Data items:
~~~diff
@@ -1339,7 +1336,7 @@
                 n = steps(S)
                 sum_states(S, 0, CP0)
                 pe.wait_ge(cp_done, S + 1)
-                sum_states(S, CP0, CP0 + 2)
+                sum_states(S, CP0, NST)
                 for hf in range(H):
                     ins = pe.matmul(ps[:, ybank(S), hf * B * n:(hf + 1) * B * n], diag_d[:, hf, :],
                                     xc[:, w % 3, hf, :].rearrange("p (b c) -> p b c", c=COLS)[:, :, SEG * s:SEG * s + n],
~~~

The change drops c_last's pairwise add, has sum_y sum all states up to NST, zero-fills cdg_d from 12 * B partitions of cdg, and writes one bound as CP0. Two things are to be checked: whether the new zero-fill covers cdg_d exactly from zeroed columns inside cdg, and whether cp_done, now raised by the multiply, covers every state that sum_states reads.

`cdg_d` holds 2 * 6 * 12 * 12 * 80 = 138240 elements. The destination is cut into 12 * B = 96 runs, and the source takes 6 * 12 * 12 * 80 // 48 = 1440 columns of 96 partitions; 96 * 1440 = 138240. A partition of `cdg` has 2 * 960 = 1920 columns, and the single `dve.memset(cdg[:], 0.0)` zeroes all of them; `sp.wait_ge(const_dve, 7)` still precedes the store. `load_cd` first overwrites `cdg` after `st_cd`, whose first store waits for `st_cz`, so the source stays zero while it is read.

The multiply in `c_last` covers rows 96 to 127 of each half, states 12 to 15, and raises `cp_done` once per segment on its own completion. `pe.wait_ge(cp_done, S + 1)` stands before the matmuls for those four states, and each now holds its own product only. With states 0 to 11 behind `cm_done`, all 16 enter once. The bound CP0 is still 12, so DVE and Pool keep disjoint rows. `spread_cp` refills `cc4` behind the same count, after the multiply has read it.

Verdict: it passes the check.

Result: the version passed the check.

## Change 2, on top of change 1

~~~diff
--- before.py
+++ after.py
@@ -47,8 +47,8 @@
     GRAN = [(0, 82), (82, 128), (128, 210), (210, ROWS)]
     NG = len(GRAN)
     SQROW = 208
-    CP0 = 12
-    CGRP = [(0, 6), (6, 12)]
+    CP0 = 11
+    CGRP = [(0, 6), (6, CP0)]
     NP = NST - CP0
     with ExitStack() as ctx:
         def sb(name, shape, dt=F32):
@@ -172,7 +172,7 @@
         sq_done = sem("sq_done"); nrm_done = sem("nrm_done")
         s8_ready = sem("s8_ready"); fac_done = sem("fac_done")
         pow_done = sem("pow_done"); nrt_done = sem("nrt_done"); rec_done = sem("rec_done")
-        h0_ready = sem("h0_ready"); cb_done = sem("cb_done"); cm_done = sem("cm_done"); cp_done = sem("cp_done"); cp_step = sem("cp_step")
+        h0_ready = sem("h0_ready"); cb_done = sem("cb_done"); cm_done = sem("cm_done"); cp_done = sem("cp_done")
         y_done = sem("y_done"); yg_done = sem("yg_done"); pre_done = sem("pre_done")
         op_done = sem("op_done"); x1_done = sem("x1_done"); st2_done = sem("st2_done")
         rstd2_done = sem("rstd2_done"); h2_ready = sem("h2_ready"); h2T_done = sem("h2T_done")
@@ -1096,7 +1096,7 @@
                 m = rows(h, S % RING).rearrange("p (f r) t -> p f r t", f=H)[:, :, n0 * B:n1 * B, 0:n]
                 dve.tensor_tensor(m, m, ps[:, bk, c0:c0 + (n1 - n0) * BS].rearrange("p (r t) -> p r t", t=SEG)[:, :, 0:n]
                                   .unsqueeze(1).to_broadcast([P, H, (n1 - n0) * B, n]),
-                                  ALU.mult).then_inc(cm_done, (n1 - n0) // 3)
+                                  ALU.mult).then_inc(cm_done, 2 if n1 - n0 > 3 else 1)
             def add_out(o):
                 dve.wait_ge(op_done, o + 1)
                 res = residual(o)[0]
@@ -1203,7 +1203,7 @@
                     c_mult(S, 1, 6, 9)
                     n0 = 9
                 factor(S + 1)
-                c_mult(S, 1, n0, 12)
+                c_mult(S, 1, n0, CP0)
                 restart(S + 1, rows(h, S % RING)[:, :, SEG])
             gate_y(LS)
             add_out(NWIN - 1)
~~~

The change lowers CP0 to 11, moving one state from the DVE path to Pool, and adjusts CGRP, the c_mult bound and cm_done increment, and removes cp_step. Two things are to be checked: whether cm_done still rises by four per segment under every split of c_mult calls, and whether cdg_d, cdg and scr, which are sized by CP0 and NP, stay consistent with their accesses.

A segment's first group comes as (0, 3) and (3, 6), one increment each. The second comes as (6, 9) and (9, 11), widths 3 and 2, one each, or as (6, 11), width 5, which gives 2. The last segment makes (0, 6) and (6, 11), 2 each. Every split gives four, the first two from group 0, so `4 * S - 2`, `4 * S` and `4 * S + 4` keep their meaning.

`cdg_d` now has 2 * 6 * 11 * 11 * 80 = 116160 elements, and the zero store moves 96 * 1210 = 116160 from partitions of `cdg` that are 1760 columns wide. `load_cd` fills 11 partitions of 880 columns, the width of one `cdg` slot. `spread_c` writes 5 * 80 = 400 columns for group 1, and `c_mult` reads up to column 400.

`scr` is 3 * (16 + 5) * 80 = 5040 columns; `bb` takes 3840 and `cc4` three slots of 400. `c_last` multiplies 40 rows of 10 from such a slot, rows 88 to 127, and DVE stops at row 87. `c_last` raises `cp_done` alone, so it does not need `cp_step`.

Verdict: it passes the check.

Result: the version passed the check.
--
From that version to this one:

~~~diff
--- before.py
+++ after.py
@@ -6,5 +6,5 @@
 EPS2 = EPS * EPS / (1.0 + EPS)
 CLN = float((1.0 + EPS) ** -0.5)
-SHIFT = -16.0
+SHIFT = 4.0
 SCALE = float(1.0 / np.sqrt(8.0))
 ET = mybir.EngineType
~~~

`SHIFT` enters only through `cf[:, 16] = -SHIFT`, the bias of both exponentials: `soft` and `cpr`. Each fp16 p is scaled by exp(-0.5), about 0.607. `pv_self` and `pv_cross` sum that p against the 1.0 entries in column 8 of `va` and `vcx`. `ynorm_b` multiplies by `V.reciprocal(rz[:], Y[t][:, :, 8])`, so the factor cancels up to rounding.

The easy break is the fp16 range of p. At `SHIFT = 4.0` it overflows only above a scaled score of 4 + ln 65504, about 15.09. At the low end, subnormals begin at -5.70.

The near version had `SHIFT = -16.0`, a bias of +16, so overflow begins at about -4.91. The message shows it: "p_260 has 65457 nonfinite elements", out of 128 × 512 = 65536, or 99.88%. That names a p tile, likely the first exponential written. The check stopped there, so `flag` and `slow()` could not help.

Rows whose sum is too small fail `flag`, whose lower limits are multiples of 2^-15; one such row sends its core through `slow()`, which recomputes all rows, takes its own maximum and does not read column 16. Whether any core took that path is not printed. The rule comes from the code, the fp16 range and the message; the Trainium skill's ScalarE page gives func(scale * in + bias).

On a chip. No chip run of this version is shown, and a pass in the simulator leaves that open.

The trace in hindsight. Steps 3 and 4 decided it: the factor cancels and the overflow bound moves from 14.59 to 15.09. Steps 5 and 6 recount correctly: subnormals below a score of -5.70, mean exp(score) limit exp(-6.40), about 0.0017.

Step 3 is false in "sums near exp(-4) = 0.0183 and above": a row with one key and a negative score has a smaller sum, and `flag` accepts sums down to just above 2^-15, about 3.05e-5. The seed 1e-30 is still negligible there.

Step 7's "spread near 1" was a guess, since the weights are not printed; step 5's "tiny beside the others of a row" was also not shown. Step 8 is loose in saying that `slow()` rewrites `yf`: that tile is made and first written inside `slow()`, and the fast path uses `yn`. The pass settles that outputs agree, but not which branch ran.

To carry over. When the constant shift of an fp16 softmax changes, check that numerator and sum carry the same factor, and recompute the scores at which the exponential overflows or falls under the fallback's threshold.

__Exercise brief__: Each line that contains the string "covers" should be copied from the data above.

__Solution to the exercise__:
The change drops c_last's pairwise add, has sum_y sum all states up to NST, zero-fills cdg_d from 12 * B partitions of cdg, and writes one bound as CP0. Two things are to be checked: whether the new zero-fill covers cdg_d exactly from zeroed columns inside cdg, and whether cp_done, now raised by the multiply, covers every state that sum_states reads.
The multiply in `c_last` covers rows 96 to 127 of each half, states 12 to 15, and raises `cp_done` once per segment on its own completion. `pe.wait_ge(cp_done, S + 1)` stands before the matmuls for those four states, and each now holds its own product only. With states 0 to 11 behind `cm_done`, all 16 enter once. The bound CP0 is still 12, so DVE and Pool keep disjoint rows. `spread_cp` refills `cc4` behind the same count, after the multiply has read it.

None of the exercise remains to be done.